By the end of 2018, many of the Kurds’ dreams appeared to be in tatters. After the overwhelming majority of Iraqi Kurds voted for independence in the KRG’s referendum, the Iraqi government, backed by Iran and Turkey, invaded Iraqi Kurdistan and conquered some 40 percent of its territory. Overnight, the KRG lost not only nearly half of its land but much of its international influence, too. The Turkish Kurds, despite gaining seats in parliament in the June 2018 elections, had endured relentless assaults from Erdogan and his government throughout the year, including a renewed military campaign against the Kurdistan Workers’ Party (PKK), a left-wing separatist group. In Syria, Turkey invaded the Kurdish-controlled town of Afrin in March 2018, displacing the YPG and some 200,000 local Kurds. Then, in December, the Syrian Kurds learned that their American protectors might soon abandon them altogether.

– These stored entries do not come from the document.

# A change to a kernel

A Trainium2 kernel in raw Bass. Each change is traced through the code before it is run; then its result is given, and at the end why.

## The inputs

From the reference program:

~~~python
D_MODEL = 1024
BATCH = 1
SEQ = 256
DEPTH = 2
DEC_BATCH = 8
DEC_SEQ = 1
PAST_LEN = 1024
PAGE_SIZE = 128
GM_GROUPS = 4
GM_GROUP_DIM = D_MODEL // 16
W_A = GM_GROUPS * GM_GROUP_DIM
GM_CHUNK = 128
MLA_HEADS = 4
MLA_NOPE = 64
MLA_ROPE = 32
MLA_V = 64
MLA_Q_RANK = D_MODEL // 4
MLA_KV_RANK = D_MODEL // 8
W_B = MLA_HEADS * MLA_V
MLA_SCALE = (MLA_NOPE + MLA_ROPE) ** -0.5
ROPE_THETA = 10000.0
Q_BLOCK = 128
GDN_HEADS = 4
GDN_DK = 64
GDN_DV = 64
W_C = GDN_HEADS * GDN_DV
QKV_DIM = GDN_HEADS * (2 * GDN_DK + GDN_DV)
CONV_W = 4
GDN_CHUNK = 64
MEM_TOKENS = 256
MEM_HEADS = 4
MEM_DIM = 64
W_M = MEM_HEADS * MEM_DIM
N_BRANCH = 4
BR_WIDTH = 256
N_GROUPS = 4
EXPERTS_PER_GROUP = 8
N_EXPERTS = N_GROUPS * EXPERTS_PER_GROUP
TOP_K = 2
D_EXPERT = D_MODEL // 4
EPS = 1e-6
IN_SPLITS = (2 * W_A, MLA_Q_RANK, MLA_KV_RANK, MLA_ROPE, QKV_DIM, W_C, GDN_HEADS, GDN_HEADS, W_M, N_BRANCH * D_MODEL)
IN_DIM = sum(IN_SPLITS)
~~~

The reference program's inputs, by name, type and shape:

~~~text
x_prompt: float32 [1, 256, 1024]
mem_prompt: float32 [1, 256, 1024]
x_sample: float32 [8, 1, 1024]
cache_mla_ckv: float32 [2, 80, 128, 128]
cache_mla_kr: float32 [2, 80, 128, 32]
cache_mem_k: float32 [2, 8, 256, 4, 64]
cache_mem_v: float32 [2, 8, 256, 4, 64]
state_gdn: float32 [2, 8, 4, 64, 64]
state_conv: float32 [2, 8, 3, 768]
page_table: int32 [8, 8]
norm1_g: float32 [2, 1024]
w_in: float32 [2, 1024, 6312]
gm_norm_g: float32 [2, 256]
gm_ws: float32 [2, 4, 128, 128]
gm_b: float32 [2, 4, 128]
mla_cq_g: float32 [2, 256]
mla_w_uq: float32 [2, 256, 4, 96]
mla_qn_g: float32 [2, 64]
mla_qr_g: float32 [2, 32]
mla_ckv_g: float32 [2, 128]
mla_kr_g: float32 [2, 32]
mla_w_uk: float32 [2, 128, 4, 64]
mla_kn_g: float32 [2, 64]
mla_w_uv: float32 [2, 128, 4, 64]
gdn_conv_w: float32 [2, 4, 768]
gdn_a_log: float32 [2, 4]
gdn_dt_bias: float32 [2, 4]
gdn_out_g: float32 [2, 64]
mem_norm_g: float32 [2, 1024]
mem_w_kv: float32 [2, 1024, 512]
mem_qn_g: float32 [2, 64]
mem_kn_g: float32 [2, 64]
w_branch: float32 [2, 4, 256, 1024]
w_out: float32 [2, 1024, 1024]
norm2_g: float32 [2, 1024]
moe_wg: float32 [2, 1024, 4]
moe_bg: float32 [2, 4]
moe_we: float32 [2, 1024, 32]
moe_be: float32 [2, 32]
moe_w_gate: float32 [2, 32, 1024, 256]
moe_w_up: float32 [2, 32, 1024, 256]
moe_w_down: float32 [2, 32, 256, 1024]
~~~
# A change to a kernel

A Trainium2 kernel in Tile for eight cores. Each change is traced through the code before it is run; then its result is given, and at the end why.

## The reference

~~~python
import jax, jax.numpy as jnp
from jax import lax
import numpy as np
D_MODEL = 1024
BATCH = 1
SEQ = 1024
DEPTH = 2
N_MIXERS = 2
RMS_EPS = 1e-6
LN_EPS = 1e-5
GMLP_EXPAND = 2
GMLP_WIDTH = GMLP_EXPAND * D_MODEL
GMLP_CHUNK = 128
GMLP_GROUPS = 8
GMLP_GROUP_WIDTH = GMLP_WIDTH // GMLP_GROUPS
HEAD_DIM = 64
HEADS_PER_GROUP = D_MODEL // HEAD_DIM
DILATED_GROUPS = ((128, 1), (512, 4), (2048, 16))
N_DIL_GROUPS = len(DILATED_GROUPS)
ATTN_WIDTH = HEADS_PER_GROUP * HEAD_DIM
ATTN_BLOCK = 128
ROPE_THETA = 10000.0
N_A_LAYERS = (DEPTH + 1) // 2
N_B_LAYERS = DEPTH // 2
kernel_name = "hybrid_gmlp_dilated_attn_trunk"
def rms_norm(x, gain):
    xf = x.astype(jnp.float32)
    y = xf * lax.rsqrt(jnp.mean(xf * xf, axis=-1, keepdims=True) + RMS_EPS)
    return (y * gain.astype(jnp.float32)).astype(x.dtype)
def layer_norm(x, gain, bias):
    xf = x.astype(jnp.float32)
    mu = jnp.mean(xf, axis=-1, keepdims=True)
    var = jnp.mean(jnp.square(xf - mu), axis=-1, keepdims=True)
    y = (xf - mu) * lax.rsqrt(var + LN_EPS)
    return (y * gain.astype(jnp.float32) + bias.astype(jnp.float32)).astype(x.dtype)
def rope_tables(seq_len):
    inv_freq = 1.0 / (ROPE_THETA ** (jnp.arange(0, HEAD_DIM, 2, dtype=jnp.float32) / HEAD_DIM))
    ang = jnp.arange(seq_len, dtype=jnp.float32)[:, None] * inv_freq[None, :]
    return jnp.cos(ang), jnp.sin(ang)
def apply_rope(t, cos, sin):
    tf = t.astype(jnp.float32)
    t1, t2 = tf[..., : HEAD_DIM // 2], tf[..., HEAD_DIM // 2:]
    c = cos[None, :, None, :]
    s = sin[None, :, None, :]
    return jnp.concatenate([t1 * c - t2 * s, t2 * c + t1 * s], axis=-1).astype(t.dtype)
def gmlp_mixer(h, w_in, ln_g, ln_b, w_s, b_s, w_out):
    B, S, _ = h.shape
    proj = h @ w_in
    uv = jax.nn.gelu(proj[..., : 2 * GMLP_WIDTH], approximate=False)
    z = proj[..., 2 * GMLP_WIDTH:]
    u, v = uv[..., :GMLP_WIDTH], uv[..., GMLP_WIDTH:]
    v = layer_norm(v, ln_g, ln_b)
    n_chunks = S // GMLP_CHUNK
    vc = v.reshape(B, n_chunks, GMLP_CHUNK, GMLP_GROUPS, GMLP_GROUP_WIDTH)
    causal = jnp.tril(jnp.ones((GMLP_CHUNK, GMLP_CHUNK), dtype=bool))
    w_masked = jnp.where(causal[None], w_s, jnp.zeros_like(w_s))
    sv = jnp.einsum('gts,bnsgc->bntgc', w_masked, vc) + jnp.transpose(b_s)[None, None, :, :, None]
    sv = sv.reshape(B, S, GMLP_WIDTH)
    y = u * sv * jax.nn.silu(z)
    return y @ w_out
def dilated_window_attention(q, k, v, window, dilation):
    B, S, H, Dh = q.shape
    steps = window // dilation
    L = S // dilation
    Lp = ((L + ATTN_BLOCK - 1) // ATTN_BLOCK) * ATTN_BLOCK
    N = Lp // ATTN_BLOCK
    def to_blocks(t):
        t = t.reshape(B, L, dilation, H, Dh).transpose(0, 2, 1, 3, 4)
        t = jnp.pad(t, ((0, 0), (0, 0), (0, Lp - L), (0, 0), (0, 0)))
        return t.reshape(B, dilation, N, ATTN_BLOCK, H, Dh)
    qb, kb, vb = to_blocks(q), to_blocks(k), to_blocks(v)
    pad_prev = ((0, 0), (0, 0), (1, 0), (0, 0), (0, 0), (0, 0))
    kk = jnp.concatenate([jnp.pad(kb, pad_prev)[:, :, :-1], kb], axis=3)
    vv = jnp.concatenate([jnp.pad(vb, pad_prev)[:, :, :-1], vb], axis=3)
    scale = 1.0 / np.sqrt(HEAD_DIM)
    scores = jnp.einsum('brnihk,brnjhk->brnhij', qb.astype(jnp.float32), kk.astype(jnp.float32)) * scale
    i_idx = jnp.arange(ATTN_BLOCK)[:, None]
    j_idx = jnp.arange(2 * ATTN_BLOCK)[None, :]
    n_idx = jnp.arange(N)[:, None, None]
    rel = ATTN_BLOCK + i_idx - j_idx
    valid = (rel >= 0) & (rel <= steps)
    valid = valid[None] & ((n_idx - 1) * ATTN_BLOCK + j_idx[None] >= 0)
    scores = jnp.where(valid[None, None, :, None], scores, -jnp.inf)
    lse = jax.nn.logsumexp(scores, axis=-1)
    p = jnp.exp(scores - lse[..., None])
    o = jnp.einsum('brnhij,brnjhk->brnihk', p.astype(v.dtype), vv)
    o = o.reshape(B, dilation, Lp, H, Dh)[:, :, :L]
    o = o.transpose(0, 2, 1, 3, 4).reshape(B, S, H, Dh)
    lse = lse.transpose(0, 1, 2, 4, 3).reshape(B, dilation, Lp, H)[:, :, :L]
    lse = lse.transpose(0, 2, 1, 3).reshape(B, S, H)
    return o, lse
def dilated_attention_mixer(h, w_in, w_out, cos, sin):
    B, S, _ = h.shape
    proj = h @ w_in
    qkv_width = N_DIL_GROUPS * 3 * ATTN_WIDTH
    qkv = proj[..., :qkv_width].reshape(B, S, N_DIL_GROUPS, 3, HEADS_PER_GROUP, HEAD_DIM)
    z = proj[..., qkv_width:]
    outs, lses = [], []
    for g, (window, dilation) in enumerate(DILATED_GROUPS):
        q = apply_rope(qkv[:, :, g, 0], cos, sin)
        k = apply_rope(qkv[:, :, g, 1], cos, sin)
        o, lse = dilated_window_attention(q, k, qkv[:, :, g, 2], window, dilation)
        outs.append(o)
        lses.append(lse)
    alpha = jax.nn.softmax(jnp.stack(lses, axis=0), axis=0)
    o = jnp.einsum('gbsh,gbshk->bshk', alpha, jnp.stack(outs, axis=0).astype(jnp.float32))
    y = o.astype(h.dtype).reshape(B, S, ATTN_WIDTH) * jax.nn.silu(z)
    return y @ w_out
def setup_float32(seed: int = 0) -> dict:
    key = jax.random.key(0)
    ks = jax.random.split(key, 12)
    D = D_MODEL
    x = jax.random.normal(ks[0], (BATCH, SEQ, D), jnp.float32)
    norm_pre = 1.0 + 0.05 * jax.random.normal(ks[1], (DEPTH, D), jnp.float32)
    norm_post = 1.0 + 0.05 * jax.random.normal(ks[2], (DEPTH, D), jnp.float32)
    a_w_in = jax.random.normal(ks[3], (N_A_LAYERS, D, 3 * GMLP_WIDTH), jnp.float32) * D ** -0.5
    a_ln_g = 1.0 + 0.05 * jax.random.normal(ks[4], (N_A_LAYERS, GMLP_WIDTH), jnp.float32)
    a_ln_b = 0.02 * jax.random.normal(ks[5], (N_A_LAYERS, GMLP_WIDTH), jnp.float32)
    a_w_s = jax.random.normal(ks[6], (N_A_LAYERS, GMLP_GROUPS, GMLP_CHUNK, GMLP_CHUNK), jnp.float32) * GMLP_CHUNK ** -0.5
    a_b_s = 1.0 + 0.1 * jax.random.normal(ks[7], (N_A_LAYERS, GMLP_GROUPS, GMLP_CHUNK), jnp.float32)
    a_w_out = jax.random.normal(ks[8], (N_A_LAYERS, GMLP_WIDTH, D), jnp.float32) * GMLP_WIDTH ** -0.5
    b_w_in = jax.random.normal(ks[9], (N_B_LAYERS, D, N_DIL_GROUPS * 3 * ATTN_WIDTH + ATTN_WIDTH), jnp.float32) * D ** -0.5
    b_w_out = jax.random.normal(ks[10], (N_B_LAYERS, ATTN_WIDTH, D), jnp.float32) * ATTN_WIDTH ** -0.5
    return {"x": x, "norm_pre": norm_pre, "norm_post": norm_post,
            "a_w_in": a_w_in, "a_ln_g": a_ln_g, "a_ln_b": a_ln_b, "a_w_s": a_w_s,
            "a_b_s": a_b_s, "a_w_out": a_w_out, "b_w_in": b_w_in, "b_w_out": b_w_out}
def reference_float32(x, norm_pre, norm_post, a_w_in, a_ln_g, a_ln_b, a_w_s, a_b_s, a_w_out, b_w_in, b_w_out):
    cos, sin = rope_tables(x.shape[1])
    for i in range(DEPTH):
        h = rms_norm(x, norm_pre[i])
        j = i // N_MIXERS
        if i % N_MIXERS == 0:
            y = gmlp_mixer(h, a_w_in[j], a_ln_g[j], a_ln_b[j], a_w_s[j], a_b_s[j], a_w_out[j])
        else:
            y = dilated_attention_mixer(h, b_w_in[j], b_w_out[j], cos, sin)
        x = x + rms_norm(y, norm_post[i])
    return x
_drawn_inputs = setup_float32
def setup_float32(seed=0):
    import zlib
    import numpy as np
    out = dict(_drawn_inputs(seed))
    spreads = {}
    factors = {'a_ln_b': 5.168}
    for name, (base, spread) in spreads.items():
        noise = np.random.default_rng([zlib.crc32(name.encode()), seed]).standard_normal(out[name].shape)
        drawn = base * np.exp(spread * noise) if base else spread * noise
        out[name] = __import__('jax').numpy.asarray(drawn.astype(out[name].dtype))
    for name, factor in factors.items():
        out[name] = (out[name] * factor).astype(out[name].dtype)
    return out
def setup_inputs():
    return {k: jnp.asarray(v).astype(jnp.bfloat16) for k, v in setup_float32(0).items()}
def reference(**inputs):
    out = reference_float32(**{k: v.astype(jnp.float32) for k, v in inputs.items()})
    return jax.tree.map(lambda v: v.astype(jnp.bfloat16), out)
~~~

These setbacks, however, belie a larger trend—one that will shape the Middle East in the years ahead. Across the region, Kurds are gaining self-confidence, pushing for long-denied rights, and, most important, collaborating with one another across national boundaries and throughout the diaspora. To a greater extent than at any previous point in history, Kurds in the four traditionally distinct parts of Kurdistan—in Iran, Iraq, Syria, and Turkey—are starting down the road of becoming a single Kurdish nation. Significant barriers to unity remain, including linguistic divisions and the presence of at least two strong states, Iran and Turkey, with an overriding interest in thwarting any form of pan-Kurdism. Yet recent events have initiated a process of Kurdish nation building that will, in the long run, prove difficult to contain. Even if there is never a single, unified, independent Kurdistan, the Kurdish national awakening has begun. The Middle East’s states may fear the Kurdish awakening, but it is beyond their power to stop it.
THE LOST CAUSE
Around 30 million Kurds currently live in Greater Kurdistan, a contiguous region stretching across southeastern Turkey, northwestern Iran, northern Iraq, and northeastern Syria. Kurdish tribes interacted with the Arab, Persian, and Turkic empires over the centuries, sometimes cooperating with them and sometimes rebelling against them. Modern Kurdish nationalism has its roots in the dissolution of the Ottoman Empire after World War I. The 1920 Treaty of Sèvres, signed between the Allies and the defeated Ottomans, called for an independence referendum in the Kurdish-majority areas of modern-day Turkey. Yet following Turkey’s war of independence, the new Turkish government renegotiated with the Allies. This resulted in the 1923 Treaty of Lausanne, which guaranteed Turkish sovereignty over what could have potentially been an independent Kurdistan.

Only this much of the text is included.